How JVM collect ThreadDump underhood

Please explain how JVM collect ThreadDump underhood.
I don't understand how it collectons stack traces of threads that are off-CPU (wait disk IO,Network,non-voluntary context switches).
For example, linux perf collect info only about on-CPU threads(which use CPU-cycles)

Solution

I'll take HotSpot JVM as an example.

The JVM maintains the list of all Java threads: for each thread it has a corresponding VM structure. A thread can be in one of the following states depending on its execution context (HotSpot knows the current state of each thread, because it's responsible for switching states):

in_Java - a thread is executing Java code, either in the interpreter or in a JIT-compiled method;
in_vm - a thread is inside a VM runtime function;
in_native - a thread is running a native method in JNI context;
there are also transitional states, but let's skip them for simplicity.

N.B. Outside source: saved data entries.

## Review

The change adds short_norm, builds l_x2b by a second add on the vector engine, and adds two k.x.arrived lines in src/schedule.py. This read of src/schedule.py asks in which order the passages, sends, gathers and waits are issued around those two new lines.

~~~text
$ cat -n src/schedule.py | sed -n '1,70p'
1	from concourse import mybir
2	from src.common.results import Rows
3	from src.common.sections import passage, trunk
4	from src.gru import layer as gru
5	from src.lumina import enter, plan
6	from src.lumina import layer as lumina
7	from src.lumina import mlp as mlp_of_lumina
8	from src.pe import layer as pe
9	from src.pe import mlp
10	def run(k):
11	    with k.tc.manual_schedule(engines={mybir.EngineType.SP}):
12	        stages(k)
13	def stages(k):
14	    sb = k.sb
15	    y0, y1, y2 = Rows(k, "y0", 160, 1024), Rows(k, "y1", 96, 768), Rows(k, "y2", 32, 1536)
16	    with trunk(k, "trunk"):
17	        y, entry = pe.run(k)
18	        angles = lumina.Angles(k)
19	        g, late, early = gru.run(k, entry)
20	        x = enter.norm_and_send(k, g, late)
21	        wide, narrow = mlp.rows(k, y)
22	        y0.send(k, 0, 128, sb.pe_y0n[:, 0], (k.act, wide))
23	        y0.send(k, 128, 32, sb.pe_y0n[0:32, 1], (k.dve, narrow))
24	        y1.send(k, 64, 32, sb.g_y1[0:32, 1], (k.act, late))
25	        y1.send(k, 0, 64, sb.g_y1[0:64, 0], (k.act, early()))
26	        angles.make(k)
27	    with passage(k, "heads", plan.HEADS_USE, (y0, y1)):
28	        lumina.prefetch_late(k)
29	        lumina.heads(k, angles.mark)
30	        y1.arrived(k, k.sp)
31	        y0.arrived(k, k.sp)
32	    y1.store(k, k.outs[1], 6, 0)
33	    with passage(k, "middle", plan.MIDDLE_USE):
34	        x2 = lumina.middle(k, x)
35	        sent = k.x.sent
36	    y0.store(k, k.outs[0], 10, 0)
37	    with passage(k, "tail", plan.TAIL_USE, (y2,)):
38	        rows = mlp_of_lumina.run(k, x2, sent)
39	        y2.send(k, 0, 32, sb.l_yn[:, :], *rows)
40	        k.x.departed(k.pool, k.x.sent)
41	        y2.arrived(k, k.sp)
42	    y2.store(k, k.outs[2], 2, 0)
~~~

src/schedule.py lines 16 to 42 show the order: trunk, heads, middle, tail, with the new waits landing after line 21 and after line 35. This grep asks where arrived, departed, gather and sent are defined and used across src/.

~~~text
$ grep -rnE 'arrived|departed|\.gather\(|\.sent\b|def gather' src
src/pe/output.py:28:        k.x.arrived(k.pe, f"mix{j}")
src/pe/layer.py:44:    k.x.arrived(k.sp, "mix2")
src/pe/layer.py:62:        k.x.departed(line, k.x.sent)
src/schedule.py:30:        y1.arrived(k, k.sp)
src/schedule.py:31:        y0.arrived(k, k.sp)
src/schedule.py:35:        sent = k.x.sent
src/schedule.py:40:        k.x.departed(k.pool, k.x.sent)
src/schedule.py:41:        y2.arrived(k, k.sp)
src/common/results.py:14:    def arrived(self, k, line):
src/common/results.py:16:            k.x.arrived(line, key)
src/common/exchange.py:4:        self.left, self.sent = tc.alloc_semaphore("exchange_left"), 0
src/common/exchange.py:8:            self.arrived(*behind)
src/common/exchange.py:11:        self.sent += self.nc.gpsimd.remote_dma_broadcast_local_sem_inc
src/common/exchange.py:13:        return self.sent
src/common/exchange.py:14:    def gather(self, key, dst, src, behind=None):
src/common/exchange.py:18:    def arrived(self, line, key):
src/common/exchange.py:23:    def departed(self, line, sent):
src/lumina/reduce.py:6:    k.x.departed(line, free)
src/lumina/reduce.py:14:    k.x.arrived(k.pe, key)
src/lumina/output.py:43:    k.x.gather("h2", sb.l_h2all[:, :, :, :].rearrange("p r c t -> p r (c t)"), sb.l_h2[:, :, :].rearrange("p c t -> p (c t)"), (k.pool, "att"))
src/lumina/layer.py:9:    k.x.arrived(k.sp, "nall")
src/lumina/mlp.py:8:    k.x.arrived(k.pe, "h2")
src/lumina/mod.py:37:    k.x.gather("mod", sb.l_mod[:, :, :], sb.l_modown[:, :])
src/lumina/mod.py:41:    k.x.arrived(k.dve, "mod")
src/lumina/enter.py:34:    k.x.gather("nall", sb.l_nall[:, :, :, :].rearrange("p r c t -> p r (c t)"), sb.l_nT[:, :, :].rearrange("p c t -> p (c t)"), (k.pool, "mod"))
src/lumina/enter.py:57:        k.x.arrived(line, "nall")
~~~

An off-cpu thread can have only

in_native state: all socket I/O, disk I/O, and otherwise blocking operations are performed only in native code;
in_vm state, when a thread is blocked on a VM mutex.

Whenever the JVM calls a native method or acquires a contended mutex, it stores the last Java frame pointer into the Thread structure.

Now the crucial part: HotSpot JVM obtains a thread dump only at a safepoint.

When you ask for a thread dump, the JVM requests a stop-the-world pause. All threads in in_Java state are stopped at the nearest safepoint, where the JVM knows how to walk the stack.

Threads in in_native state are not stopped, but they don't need to. HotSpot knows their last Java frame, because the pointer is stored in a Thread structure. Knowing the top Java frame, the JVM can find its caller, then the caller of the caller, and so on.

What important here is that the Java part of the stack is "frozen", no matter what the native method does. The top part of the stack (native) can change back and forth, while the bottom part (Java) remains immutable. It cannot change, since the JVM checks for a pending safepoint operation on every switch from in_native to in_Java: if a native method returns, and the VM is currently running a stop-the-world operation, current thread blocks until the operation ends.

So, getting a thread dump involves

Stopping all in_Java and in_vm threads at a safepoint;
Walking through the global list of threads maintained by the JVM;
If a thread is running native method, its top Java frame is stored in a thread structure; if a thread is running Java code, its top frame corresponds to the currently executing Java method.
Each frame has a link to the previous frame, so given the top frame, the JVM can construct the whole stack trace to the bottom.